Hahn spoke to media alongside Serbian president Aleksandar Vucic and his Kosovar counterpart Hashim Thaci.

Both men have, in recent months, begun openly discussing the idea of a new territorial accord.

The changes would likely involve giving the Presevo Valley, an ethnic Albanian area in southern Serbia, to Kosovo in return for handing ethnic Serb areas in northern Kosovo to Serbia.

A deal could help normalise relations 20 years after the war ended, paving the way for EU accession down the line.

But it could stir instability in the Western Balkans if other minorities, such as Croats and Serbs in Bosnia or Albanians in Macedonia, also tried to change borders for the sake of ethnic purity.
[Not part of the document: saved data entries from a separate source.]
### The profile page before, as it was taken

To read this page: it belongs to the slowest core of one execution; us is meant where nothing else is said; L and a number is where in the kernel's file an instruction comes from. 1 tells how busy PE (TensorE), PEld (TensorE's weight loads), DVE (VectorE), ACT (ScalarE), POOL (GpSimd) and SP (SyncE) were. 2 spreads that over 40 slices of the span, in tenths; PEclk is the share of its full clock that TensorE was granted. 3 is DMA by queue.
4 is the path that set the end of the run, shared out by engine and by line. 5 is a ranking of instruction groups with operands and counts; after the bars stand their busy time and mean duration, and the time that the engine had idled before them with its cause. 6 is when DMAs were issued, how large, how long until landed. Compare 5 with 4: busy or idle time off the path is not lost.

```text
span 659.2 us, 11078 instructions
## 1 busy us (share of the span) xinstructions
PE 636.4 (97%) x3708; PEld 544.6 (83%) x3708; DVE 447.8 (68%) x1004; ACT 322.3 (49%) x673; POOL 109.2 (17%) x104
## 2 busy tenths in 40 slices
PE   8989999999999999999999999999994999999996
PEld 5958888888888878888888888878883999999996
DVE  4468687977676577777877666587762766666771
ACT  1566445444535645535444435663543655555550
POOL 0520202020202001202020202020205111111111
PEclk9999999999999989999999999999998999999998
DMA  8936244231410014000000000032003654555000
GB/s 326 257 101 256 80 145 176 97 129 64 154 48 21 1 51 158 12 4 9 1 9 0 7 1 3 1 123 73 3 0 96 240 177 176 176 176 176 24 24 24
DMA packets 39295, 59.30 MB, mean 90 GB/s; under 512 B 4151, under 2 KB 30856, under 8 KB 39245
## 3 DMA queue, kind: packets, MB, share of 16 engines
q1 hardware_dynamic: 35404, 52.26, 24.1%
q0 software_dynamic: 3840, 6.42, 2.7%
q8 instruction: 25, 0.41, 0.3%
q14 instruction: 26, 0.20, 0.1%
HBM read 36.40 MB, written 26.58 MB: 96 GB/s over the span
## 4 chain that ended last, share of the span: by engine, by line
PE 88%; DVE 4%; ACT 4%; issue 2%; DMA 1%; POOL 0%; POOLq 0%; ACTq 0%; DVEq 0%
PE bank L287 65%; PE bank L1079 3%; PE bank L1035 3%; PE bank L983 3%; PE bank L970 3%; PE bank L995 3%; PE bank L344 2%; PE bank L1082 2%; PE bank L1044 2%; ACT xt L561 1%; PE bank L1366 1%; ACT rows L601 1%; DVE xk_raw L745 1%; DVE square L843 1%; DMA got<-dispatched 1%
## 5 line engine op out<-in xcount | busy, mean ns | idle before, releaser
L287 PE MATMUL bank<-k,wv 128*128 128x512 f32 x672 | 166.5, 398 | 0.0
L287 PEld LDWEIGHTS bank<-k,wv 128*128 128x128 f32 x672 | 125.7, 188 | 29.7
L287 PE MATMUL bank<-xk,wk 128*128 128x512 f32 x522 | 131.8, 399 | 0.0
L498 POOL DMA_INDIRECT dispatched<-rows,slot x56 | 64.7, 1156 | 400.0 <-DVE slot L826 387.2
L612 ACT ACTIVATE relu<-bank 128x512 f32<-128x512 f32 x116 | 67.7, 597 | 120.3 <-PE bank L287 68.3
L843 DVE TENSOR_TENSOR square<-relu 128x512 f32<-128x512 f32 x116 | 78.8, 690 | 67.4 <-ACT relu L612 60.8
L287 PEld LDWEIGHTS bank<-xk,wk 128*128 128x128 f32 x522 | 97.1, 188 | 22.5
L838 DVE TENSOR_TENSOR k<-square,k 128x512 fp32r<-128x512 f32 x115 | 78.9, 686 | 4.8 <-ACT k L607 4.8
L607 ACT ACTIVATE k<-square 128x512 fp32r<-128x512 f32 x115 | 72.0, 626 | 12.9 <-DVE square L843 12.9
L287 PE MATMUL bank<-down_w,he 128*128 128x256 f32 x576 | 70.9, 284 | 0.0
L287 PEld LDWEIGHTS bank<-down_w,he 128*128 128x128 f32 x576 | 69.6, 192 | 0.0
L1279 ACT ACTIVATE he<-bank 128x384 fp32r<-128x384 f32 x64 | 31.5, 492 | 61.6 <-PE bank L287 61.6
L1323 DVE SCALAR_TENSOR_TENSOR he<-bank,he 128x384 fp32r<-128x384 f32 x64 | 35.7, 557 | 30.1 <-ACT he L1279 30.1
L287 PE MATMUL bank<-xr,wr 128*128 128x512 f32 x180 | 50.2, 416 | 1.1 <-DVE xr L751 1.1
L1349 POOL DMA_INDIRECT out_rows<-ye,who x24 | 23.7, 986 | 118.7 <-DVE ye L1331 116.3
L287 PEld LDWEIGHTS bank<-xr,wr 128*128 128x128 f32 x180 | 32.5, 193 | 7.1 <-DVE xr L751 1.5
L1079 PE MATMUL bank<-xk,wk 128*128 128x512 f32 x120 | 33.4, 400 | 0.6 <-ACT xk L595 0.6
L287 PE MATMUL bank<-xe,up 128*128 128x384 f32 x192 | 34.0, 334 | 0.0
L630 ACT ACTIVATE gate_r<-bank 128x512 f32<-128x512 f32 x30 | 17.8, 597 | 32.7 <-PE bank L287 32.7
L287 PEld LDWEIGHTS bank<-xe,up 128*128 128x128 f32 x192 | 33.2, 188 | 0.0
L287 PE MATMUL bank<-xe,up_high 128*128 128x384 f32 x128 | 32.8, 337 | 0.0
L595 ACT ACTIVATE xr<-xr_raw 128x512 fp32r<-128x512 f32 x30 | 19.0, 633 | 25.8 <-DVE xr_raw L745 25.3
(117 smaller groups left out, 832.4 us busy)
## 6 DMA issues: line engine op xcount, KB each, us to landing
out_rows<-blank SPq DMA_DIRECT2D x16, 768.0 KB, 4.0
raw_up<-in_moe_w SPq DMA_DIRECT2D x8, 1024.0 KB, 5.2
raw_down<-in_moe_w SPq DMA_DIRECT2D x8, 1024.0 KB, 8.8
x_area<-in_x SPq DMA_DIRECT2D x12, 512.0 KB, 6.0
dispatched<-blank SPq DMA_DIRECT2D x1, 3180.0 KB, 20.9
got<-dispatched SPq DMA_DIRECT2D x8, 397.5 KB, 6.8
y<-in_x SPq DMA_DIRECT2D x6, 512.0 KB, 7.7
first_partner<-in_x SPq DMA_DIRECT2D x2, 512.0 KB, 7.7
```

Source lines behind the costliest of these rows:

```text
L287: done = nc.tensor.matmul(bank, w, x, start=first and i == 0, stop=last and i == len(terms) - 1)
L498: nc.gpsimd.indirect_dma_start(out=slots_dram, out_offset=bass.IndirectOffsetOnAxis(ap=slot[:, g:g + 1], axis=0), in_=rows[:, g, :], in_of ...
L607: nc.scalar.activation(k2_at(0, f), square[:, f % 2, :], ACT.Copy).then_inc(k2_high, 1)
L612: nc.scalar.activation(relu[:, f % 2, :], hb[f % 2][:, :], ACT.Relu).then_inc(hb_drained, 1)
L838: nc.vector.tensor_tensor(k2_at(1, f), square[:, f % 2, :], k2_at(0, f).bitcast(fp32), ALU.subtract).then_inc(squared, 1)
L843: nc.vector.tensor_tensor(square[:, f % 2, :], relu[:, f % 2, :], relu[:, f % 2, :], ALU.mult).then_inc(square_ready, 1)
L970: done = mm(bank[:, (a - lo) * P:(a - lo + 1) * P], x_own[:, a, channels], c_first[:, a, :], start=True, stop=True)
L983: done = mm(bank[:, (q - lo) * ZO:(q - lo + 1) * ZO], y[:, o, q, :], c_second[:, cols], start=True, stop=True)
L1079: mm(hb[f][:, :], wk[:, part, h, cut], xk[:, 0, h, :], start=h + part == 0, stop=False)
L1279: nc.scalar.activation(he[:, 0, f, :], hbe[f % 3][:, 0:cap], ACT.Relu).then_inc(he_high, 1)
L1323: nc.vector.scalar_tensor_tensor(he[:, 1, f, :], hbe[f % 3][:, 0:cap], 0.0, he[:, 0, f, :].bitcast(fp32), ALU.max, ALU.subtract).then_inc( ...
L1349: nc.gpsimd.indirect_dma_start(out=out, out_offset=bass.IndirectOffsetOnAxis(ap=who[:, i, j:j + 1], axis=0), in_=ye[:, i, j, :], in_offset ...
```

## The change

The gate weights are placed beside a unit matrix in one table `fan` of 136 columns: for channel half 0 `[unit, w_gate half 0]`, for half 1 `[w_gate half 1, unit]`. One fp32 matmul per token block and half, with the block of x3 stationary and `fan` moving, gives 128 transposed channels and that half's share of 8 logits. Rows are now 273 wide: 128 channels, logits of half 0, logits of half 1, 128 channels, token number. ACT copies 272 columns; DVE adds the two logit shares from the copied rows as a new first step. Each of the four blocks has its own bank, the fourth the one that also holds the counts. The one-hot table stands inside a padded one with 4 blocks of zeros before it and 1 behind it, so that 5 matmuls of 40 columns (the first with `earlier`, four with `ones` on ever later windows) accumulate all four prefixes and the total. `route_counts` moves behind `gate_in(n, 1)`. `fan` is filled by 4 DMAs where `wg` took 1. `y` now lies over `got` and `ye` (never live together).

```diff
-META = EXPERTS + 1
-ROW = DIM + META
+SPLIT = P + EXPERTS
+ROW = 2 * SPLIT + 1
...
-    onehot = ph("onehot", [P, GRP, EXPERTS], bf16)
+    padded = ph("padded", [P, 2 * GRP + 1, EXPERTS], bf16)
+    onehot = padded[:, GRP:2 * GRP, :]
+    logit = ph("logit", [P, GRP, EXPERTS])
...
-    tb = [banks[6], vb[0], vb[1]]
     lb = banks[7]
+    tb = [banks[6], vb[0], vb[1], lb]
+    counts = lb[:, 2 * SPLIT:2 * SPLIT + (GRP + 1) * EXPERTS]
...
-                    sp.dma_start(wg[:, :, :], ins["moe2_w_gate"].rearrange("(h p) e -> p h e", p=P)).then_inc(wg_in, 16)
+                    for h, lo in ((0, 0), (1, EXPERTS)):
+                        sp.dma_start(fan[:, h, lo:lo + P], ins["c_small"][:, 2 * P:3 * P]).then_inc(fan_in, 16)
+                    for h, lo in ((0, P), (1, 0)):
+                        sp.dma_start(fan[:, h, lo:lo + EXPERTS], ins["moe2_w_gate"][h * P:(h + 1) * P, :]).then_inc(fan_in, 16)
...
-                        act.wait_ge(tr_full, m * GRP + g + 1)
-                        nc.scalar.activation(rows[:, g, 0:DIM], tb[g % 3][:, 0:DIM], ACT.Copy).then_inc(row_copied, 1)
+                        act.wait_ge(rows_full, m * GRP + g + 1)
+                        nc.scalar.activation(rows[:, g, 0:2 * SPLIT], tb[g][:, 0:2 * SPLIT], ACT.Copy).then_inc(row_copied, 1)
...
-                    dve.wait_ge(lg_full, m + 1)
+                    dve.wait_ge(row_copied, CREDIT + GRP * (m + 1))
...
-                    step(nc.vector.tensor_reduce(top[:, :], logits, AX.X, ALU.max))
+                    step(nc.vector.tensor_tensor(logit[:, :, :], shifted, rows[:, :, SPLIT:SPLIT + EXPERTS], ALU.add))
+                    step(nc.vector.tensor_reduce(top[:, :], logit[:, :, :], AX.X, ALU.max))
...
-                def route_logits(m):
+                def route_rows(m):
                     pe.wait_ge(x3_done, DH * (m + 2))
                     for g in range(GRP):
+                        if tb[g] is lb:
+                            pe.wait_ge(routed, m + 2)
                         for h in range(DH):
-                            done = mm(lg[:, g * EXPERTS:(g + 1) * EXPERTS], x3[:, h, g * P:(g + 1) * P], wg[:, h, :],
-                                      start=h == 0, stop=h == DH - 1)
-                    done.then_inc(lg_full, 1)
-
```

"We want to reassure our neighbour countries, EU member states, and other countries in the world, not to be afraid of a potential peaceful agreement between Kosovo and Serbia, even if such a deal implies a border correction," Kosovo's Thaci said on Saturday.

"We are not problematic guys - we are trying to do an agreement," he said.

Serbia's Vucic described the status quo as a "frozen conflict."

"Someone one day will de-freeze it and then we'd have a war. And none of us wants a war," he said in Alpbach.

Merkel's law

The EU commissioner's comments flew in the face of the German and UK position on the issue.

"The territorial integrity of the states of the Western Balkans has been established and is inviolable," German leader Angela Merkel said in Berlin on 13 August after meeting Bosnian president Denis Zvizdic.

"This has to be said again and again because again and again there are attempts to perhaps talk about borders and we can't do that," she said.

The UK ambassador to Kosovo, Ruairi O'Connell, told Kosovo's T7 broadcaster on 15 August that "borders are written in words, but they change with bullets".

The US and the EU have in the past walked in lockstep on Western Balkans policy after Nato intervention helped to end the 1990s wars there.

US switch

But the White House went against Merkel on Friday, when John Bolton, US president Donald Trump's national security advisor, also backed a potential border change.

"If the two parties can work it out between themselves and reach agreement, we don't exclude territorial adjustments," Bolton said while in Kiev on 24 August.

"We wouldn't stand in the way, and I don't think anybody in Europe would stand in the way, if the two parties to the dispute reached a mutually satisfactory settlement," he said.

With Russia and China opposed to Balkans border changes, the EU commission's Hahn said in Alpbach that EU states had a "responsibility" to play a leading role in conflict resolution.

"It's our task, our responsibility to care about European countries and not to leave it to other parties, third parties somewhere in the world," Hahn said.